Lavender
Lavandula angustifolia
Lavender (Lavandula angustifolia, English lavender) has an unusual financial profile for a garden plant: your ongoing input cost after year one is essentially zero, while the crop has three distinct markets - culinary, dried craft bundles, and fresh-cut flowers. The price ranges across those uses vary widely. Culinary lavender runs $12-20/lb dried (USDA AMS Specialty Crop Market News, 2023). Fresh-cut stems at farmers markets move at $4-8 per bunch (roughly 25 stems). Dried bundles retail $6-15 each. If you grow it well and have any local market access, the math is hard to argue with.
What it actually is
English lavender (L. angustifolia) is the cold-hardiest species, rated for zones 5-8. It is a woody subshrub reaching 1-3 feet tall and wide, with narrow gray-green leaves and flower spikes appearing in June-July (in most temperate regions). It is not the same plant as French lavender (L. dentata, zones 8-11), Spanish lavender (L. stoechas, zones 7-9), or lavandin hybrids (L. x intermedia, zones 5-8). Lavandin hybrids - ‘Grosso’, ‘Provence’, ‘Super’ - produce more oil and more stem volume than true English lavender, and are what most commercial farms grow, but their flavor is sharper and less suitable for culinary use.

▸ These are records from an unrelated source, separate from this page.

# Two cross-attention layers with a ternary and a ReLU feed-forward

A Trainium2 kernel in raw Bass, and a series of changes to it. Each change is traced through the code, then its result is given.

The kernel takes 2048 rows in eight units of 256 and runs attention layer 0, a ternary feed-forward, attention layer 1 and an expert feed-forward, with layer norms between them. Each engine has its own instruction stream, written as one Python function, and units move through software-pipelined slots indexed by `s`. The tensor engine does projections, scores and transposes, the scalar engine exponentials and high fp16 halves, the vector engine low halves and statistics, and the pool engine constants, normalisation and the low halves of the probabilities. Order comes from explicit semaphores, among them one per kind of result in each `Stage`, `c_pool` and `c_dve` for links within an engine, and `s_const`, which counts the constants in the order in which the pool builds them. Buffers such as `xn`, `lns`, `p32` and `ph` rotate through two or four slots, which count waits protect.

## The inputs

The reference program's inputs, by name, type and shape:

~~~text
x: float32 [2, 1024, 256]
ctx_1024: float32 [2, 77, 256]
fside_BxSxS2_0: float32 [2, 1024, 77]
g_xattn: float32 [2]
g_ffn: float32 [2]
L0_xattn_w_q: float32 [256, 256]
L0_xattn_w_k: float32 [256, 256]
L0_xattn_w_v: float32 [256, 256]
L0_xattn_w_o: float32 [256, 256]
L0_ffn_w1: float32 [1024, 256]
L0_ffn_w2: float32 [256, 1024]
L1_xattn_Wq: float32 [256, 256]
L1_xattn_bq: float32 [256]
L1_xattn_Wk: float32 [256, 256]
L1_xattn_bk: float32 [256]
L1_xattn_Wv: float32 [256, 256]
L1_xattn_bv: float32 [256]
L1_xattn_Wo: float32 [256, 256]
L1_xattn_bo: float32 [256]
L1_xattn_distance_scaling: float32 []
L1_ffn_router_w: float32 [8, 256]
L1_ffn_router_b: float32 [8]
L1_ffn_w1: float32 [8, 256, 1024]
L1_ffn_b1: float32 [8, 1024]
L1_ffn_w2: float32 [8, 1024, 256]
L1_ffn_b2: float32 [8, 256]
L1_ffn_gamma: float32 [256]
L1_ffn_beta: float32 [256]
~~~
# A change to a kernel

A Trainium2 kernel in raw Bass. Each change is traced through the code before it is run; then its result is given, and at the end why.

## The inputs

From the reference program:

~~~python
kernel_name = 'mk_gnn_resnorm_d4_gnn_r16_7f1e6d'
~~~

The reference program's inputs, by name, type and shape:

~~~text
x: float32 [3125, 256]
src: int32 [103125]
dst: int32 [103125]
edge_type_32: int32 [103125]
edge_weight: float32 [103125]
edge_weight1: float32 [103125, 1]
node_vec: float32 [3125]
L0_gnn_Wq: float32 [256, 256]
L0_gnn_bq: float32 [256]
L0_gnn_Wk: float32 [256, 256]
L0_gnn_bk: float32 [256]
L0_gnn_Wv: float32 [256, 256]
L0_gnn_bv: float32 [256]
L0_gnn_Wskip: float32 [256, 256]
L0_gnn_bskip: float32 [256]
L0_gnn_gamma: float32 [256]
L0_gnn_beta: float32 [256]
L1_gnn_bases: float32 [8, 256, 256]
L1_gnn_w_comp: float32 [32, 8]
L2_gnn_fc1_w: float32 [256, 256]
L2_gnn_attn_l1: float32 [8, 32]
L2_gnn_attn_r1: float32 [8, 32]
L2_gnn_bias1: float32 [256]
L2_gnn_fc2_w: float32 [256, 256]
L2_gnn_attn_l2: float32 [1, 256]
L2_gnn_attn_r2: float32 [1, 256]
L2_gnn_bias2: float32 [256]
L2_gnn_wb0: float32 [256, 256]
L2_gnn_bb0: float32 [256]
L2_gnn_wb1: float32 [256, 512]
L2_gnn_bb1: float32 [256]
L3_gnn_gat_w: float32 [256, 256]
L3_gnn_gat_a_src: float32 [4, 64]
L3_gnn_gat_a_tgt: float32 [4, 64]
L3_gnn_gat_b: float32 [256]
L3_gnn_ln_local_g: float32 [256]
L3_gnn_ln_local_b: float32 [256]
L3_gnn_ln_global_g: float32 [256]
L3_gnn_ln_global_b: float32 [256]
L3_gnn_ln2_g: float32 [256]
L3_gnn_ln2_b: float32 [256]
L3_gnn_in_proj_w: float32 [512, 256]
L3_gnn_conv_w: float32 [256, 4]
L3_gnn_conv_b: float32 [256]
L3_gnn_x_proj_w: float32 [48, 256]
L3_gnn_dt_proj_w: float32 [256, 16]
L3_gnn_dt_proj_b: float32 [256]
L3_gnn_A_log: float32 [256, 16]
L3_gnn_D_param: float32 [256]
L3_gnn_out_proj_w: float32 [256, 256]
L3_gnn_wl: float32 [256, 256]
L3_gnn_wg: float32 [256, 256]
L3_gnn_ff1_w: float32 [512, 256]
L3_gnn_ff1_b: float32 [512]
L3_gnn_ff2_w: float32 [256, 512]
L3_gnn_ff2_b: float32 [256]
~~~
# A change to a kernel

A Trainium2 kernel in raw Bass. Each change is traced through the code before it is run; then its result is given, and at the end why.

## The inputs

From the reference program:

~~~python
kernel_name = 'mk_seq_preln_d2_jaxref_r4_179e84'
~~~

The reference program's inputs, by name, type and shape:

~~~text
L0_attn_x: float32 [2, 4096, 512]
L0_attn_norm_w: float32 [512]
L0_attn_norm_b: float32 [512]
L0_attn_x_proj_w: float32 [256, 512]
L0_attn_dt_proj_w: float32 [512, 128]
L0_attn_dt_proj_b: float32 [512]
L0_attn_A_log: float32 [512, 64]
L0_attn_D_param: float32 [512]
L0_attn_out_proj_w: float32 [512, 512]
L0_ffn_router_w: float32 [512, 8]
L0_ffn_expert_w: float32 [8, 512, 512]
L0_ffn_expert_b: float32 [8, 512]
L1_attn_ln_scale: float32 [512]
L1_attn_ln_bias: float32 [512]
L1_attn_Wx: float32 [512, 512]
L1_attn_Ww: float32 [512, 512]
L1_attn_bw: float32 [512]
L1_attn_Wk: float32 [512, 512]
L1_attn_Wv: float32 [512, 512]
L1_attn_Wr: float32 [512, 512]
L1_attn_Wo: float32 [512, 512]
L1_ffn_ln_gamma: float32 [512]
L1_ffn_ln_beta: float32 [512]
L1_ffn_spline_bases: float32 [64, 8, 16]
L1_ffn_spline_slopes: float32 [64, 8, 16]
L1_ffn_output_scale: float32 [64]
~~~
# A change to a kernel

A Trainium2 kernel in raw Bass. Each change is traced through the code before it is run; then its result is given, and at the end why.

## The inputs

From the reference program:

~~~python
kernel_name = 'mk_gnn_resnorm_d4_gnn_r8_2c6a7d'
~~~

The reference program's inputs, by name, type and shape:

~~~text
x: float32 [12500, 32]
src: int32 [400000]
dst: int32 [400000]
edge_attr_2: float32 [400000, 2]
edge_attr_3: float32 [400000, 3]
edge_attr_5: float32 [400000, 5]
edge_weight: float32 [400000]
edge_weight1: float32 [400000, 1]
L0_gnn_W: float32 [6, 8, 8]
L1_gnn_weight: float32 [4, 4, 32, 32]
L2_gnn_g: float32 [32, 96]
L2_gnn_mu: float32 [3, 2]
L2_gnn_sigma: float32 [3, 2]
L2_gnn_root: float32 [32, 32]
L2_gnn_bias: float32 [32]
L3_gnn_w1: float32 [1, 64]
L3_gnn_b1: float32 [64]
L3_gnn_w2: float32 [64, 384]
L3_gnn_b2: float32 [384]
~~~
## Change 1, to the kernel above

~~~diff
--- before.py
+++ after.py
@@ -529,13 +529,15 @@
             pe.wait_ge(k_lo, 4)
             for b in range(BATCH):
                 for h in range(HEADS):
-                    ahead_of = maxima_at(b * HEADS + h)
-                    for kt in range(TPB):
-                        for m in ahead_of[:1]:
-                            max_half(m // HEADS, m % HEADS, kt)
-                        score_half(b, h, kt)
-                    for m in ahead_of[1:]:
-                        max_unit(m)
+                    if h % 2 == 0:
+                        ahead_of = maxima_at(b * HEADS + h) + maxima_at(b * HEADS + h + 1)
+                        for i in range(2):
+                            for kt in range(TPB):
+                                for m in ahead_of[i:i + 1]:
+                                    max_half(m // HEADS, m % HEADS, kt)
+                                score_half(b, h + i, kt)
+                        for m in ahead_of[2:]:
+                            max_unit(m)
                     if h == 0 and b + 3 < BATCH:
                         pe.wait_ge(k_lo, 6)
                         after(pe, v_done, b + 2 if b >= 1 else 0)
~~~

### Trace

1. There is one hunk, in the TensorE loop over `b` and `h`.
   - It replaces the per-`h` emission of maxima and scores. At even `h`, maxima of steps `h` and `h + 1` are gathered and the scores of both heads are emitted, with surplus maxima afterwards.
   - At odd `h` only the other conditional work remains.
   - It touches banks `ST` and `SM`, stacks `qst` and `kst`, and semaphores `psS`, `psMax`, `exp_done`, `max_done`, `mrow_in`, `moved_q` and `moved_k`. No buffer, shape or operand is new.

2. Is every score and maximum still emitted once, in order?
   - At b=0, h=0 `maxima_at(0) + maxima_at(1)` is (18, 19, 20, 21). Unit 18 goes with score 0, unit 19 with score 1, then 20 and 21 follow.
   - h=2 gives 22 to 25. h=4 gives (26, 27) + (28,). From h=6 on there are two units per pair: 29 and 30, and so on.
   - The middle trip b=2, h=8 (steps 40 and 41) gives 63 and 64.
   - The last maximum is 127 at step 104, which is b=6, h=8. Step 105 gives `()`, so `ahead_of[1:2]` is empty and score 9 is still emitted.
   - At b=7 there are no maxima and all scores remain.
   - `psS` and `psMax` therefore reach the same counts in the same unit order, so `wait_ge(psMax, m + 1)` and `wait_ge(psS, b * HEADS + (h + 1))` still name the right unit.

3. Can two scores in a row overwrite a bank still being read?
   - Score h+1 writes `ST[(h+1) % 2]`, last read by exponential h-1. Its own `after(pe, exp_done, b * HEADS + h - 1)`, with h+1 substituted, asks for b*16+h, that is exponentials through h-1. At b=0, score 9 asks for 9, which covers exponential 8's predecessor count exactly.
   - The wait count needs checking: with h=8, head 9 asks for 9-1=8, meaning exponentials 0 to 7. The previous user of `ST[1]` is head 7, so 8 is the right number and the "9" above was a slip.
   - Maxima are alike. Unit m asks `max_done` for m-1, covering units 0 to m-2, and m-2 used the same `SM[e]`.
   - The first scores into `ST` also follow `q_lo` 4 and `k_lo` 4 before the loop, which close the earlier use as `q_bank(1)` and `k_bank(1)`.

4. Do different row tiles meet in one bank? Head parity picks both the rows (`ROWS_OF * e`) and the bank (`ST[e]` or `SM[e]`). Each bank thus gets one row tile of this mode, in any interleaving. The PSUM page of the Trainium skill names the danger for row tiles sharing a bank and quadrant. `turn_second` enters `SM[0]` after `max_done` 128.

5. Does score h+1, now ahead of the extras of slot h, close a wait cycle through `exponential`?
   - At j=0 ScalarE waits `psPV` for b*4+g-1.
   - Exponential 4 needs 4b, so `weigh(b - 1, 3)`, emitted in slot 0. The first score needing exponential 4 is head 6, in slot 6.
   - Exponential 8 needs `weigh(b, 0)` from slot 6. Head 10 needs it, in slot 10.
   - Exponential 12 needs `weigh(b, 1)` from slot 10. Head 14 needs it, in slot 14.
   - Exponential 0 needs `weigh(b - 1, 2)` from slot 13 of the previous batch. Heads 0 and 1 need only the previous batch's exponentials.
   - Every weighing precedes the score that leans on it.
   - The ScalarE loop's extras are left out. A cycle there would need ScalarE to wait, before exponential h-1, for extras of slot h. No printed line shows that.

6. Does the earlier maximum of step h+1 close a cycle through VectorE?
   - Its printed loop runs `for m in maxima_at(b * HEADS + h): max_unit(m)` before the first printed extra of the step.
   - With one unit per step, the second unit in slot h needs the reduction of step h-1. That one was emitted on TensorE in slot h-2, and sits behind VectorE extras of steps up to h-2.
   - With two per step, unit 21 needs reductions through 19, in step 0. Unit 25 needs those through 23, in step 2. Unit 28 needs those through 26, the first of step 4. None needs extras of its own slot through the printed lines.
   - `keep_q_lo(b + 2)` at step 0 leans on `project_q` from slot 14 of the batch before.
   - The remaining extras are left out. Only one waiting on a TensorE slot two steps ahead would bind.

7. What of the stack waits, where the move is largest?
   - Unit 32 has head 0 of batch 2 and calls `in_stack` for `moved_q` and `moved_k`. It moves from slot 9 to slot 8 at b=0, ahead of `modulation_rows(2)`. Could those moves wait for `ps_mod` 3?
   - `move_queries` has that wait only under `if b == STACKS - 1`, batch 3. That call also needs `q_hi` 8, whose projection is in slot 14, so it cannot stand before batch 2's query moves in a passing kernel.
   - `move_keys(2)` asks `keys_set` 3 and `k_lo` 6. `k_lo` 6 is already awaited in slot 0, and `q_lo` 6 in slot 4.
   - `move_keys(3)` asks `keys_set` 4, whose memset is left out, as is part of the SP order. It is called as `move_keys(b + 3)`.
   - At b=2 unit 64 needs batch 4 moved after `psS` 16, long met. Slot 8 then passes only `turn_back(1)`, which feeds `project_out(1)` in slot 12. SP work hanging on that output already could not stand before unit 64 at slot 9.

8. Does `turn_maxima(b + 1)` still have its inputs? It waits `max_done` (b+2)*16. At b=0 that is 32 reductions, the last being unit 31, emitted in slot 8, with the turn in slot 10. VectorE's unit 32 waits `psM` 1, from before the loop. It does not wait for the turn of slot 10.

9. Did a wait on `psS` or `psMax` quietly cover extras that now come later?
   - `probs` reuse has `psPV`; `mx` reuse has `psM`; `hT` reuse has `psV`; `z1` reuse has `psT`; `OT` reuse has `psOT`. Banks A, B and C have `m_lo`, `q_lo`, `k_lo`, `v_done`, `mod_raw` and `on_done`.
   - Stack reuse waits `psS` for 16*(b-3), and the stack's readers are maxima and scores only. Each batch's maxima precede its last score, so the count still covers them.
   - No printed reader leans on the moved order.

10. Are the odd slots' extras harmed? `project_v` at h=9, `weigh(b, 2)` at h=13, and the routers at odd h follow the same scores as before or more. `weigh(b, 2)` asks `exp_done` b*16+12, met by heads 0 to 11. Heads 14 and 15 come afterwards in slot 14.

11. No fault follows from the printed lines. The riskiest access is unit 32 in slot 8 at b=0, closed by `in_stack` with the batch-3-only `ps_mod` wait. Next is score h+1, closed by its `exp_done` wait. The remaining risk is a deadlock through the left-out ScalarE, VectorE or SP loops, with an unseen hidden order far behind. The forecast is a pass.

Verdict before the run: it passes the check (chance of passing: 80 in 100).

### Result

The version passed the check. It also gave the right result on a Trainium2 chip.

For culinary applications, use English lavender varieties: ‘Hidcote’, ‘Munstead’, and ‘Vera’ are the standard kitchen choices. For maximum dried bundle yield, lavandin ‘Grosso’ outproduces English types significantly.
Germination from seed is possible but slow (21-90 days) and variable. Start with transplants or cuttings. Most lavender sold in nurseries is English or lavandin - check the label.
The ROI case
A transplant or rooted cutting costs $3-8 at retail. Year one, expect modest growth and possibly one light harvest. Year two onward, a mature English lavender plant yields 0.25-0.75 lb of dried flower and foliage (your input at that point is a haircut after bloom and occasional watering during drought). At $12-20/lb for dried culinary lavender (USDA AMS, 2023), a single mature plant returns $3-15 per season in grocery-equivalent value. Multiply that across a row of five to ten plants and the value adds up.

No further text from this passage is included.